Avec Sigma Octantis, la donne est subtilement différente. Déjà,
un groupe, français de surcroit, qui tire son nom d'une étoile,
faut s'attendre à de l'ésotérisme dans les grandes
profondeurs, celles inaccessibles pour les non-initiés. Et il
est juste de dire que je ne comprends pas grand-chose à Disséminations,
troisième message d'une carrière obscure commencer par
Invocations (2007) et Dislocations en 2009. Sigma Octantis,
c'est le domaine du dark ambient, du new-age nappé de flatulences
sonores, de l'electro tellement minimale qu'on attend désespérément
que quelquechose se passe, d'un post-rock implosé de l'intérieur.
Pour un bâillement tout aussi intense.
Mais
alors, que dire de Robert
Lepenik et son album Postepeno (God
records 2012) ??!! Version snob, on dira que l'Autrichien Robert Lepenik,
ex-guitariste de Fetish 69, groupe metal-hardcore-industriel à
la fin des années 80, est enfin devenu un artiste au sens noble
du terme. Inspiré par les collages d'un malade schizophrène
aux alentours de 1890 et dont les travaux agrémentent la pochette,
Lepenik en a tiré une uvre bouleversante. Six compositions,
une heure de plongée vertigineuse dans un cerveau torturé
avec pour seuls ornements, des notes de pianos tombant au hasard comme
la maladie sur nos
pauvres âmes défaites et des tonalités utilisant
une seule même fréquence avec des modulations hyper minimales
pour compatir avec tous ceux qui souffrent dans leur chair. Version
moules de Bouchot, on dira qu'Arvo Pärt, à coté,
c'est Napalm Death. Ces putains de sifflements niquent les tympans,
tous les chiens du quartier ont cessé d'aboyer, un manchot en
ferait autant au piano et l'Autriche n'a que ce qu'elle mérite.
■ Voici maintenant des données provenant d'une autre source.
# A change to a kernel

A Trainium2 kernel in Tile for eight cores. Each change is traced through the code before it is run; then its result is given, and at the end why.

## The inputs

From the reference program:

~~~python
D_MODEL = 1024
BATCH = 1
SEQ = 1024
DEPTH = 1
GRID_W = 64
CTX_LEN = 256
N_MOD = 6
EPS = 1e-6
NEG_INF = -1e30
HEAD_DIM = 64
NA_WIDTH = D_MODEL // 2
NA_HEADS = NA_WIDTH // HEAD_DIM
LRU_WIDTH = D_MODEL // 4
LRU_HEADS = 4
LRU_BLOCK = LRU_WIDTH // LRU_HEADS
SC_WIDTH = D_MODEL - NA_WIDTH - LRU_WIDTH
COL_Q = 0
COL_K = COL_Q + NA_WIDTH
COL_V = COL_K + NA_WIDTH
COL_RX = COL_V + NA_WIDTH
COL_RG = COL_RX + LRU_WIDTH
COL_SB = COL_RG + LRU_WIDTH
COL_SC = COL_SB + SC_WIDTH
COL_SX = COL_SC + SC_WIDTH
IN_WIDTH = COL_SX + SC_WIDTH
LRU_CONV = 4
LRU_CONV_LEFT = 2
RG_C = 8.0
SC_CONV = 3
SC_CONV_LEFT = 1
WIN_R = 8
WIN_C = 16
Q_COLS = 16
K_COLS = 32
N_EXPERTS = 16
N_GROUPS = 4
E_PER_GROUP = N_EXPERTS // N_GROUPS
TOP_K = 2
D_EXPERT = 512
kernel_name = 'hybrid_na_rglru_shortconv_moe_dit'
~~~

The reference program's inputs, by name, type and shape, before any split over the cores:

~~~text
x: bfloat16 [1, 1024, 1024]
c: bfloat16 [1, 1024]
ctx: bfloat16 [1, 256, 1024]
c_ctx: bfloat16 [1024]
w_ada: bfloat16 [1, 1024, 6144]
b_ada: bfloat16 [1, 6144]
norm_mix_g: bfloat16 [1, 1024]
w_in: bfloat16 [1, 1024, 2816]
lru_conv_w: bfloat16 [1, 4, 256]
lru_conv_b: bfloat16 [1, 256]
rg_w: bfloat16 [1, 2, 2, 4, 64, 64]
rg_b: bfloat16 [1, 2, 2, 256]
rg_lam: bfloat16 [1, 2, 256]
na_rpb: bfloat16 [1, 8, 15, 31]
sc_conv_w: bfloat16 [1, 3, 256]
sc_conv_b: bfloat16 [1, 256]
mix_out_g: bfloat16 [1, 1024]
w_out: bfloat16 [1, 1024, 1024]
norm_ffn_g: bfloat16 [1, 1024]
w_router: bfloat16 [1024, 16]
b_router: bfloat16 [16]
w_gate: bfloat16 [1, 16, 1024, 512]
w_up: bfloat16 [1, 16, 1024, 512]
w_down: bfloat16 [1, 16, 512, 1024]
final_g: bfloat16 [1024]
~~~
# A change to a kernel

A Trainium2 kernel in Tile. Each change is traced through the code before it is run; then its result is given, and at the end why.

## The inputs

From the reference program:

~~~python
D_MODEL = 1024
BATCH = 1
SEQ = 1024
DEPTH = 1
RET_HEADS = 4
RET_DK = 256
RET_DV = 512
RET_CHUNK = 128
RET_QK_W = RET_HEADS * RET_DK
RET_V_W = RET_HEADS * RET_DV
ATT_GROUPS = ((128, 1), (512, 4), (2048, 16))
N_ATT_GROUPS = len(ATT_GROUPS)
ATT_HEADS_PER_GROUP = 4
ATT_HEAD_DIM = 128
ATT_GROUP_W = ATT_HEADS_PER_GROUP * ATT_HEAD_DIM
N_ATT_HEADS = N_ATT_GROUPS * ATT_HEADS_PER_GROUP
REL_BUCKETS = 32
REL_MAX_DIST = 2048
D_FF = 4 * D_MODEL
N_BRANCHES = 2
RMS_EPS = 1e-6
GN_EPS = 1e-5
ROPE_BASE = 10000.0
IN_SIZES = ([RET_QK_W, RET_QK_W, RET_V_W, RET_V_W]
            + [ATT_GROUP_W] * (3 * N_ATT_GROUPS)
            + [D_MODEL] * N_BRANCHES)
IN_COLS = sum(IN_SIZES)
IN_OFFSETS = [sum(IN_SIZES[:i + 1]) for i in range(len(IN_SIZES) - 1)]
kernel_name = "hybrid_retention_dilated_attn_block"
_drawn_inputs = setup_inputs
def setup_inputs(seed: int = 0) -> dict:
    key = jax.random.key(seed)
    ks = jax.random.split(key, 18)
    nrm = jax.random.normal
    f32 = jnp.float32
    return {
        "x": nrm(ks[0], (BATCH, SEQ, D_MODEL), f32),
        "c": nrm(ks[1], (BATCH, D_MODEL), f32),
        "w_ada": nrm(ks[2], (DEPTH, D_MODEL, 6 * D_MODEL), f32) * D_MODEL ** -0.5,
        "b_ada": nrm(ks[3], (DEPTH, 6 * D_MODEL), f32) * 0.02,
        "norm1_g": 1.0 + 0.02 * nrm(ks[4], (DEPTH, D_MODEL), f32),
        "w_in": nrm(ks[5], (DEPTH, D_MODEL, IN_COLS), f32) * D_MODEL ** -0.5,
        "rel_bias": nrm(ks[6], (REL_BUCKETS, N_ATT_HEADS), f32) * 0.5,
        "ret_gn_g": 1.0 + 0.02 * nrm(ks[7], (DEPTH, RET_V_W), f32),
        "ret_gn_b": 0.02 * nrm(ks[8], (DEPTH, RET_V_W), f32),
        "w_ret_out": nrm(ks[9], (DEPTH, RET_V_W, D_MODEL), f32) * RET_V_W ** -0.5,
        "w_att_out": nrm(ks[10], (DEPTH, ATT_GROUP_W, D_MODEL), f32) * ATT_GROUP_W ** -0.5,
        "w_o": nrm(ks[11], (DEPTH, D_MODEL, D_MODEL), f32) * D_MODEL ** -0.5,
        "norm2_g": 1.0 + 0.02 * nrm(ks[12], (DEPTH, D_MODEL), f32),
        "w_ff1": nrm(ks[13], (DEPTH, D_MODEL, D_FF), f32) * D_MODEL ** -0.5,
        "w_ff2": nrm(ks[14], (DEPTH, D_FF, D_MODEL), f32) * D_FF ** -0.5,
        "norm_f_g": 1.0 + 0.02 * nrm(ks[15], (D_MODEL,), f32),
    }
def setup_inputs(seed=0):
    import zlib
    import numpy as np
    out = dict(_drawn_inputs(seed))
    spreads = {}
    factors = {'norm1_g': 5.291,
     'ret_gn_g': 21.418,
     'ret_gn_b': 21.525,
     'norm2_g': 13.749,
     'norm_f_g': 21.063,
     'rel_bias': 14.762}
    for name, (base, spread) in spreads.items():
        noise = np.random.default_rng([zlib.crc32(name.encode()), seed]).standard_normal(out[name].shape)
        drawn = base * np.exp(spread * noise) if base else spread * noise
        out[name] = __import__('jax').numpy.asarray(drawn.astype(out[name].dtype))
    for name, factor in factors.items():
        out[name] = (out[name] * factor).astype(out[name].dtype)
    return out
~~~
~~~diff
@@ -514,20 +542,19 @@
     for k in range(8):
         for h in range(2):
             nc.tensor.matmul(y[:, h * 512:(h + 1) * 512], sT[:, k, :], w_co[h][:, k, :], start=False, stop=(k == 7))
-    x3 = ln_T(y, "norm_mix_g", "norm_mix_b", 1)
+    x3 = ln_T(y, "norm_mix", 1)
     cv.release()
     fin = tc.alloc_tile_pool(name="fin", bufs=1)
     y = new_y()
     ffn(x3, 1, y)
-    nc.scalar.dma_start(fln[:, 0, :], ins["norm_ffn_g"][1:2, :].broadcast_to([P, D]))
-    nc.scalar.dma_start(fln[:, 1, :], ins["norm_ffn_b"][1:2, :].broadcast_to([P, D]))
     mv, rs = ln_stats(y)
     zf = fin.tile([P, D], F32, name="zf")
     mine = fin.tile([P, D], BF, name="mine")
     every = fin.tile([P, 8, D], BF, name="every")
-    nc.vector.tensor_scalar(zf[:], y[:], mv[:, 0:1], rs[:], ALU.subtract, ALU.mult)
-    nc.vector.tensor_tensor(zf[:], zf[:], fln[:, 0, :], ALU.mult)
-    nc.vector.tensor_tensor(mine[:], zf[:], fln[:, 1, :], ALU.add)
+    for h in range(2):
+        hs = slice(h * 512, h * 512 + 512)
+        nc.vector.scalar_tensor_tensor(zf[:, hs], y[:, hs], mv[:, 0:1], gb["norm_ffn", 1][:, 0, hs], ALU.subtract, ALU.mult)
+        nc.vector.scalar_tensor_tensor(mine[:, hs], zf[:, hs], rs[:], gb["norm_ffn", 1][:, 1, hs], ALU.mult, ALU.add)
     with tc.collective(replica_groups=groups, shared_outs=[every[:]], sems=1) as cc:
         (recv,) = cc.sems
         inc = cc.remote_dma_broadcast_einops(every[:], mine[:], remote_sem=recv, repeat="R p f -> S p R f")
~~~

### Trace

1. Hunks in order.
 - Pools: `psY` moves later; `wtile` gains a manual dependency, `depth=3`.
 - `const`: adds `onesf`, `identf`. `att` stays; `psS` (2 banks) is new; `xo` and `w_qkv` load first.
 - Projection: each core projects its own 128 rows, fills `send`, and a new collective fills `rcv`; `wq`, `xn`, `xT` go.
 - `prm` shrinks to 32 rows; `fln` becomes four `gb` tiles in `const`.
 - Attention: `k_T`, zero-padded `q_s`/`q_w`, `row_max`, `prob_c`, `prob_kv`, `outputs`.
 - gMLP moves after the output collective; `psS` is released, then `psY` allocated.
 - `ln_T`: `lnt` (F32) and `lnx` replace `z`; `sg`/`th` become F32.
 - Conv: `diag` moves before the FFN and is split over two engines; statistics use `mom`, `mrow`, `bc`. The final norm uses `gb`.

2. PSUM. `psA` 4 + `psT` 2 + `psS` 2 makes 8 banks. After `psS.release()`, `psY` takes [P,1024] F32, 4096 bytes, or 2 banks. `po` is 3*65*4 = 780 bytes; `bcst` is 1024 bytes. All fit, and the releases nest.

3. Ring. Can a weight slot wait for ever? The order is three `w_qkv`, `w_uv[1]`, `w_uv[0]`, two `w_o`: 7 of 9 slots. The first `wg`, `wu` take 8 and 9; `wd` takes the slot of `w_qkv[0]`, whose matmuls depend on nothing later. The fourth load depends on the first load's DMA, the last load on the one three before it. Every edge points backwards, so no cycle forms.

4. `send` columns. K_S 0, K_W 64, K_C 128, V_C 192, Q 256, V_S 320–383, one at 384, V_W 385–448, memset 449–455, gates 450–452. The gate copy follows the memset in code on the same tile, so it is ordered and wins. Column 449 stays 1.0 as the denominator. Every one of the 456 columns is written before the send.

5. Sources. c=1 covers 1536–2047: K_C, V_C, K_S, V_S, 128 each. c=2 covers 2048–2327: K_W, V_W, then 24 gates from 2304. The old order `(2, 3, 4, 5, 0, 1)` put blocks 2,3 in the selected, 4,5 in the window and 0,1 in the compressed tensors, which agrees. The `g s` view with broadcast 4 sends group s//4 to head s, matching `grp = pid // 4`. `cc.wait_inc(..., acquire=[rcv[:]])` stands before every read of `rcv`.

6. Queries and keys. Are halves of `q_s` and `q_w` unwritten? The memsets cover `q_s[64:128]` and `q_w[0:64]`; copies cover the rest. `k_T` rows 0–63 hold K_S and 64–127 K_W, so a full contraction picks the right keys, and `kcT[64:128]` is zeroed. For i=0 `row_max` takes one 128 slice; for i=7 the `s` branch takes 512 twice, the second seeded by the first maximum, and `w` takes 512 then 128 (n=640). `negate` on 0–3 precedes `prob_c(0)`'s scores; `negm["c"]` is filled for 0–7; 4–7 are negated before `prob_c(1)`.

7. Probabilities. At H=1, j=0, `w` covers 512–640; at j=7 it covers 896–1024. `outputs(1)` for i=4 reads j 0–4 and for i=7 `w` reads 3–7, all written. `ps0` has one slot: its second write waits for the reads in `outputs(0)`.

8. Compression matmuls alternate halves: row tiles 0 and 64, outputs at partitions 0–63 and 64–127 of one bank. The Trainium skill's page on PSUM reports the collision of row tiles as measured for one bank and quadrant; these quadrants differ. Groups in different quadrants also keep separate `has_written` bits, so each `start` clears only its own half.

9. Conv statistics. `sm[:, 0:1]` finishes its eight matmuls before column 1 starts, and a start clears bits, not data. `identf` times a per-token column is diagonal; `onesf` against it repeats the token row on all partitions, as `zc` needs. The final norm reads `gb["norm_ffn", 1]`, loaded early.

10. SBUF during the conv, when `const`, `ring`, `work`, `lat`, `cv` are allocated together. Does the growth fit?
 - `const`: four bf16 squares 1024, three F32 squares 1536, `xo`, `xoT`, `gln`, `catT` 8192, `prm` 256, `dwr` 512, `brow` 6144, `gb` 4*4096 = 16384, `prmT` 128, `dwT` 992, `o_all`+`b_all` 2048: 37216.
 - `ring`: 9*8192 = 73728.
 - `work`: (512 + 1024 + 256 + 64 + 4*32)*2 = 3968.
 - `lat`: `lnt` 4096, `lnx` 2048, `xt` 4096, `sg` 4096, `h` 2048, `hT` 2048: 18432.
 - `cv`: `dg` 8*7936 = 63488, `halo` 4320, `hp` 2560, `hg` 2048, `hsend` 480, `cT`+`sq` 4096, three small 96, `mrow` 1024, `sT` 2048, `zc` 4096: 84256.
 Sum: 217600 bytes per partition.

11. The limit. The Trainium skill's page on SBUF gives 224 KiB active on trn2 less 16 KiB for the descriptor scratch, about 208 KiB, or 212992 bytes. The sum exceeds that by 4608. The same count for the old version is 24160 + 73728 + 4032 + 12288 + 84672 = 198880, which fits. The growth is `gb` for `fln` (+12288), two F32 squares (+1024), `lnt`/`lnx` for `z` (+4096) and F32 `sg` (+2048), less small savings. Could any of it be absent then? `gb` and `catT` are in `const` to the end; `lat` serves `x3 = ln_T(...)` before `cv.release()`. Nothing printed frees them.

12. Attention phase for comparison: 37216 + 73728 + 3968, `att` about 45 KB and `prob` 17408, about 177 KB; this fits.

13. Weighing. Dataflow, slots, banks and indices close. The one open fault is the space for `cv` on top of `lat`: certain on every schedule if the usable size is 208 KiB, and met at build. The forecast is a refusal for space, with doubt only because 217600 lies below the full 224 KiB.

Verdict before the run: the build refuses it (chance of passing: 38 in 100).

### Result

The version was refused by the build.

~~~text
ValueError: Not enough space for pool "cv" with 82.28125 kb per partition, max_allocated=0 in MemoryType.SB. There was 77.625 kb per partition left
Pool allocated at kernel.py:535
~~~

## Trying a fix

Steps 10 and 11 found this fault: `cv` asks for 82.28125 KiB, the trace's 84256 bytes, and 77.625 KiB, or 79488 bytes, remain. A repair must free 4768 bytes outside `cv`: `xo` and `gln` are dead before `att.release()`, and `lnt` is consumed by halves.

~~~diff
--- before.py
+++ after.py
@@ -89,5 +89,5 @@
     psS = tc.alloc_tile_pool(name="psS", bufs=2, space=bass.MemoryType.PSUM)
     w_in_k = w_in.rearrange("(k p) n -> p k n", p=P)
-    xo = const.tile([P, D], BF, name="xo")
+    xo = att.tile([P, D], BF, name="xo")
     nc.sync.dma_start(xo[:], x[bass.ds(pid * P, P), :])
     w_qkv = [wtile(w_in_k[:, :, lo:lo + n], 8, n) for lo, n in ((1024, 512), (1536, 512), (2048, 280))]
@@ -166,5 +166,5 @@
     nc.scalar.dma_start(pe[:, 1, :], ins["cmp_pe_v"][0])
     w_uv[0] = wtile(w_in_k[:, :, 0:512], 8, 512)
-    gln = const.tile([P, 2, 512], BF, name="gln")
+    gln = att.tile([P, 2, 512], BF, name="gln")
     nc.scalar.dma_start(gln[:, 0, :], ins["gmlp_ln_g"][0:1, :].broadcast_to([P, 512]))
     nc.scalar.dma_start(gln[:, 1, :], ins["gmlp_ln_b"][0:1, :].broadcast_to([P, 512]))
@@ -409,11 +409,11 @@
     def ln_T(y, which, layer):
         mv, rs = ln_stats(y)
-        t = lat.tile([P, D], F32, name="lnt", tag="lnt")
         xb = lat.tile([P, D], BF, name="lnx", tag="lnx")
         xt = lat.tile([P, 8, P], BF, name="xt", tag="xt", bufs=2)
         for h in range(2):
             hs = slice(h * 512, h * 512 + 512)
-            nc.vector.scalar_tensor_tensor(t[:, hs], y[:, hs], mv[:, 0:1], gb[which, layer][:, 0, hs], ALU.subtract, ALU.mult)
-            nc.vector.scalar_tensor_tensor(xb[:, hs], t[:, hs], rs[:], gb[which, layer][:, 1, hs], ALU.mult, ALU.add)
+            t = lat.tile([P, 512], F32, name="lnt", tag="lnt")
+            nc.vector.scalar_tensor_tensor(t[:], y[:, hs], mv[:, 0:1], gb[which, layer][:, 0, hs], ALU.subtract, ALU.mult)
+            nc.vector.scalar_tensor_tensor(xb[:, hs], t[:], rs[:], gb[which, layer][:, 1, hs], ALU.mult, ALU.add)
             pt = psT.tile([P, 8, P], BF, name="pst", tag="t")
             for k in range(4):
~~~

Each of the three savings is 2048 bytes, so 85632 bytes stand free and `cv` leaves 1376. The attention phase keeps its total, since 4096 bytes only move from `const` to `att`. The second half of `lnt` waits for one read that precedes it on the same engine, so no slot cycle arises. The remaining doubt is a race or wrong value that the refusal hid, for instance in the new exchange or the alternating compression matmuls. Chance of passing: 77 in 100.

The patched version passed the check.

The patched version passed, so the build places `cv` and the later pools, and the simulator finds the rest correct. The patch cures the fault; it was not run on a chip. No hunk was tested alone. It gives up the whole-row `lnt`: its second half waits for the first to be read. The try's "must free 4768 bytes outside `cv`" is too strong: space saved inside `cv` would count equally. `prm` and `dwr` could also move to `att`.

Un disque qui va être comme le suppositoire en restant dans les
annales.
Enfin,
je ne voudrais pas finir cette ode à l'inutile sans glisser un
mot sur l'extraordinaire bienveillance d'un groupe : Kinski
Elevator et son album They were [
] in love (Music
Unit 2011). Disque grand luxe avec pochette gatefold, vinyle trempé
dans 180 grammes d'une solidité rassurante et, compris dans le
lot, la même chose en version CD. Pas le vulgaire CDr jeté
en pâture mais le vrai digipack tout confort. Et tout ça,
ça un nom, c'est donné de la confiture aux cochons. Pas
que ce disque soit débectant, loin de là (quoique sur
quelques passages, je serre durement les fesses), mais leur mélange
de jazz, de prog-rock, de pop biscornue, de langages aventureux où
cohabitent Can, Zappa, Magma et autres dinosaures princiers de l'histoire
du rock dont je me contrefous, n'éveille en moi que très
peu d'émotions, pour rester poli, car j'ai de la déontologie,
moi Monsieur, je ne dis jamais de mal de généreux donateurs.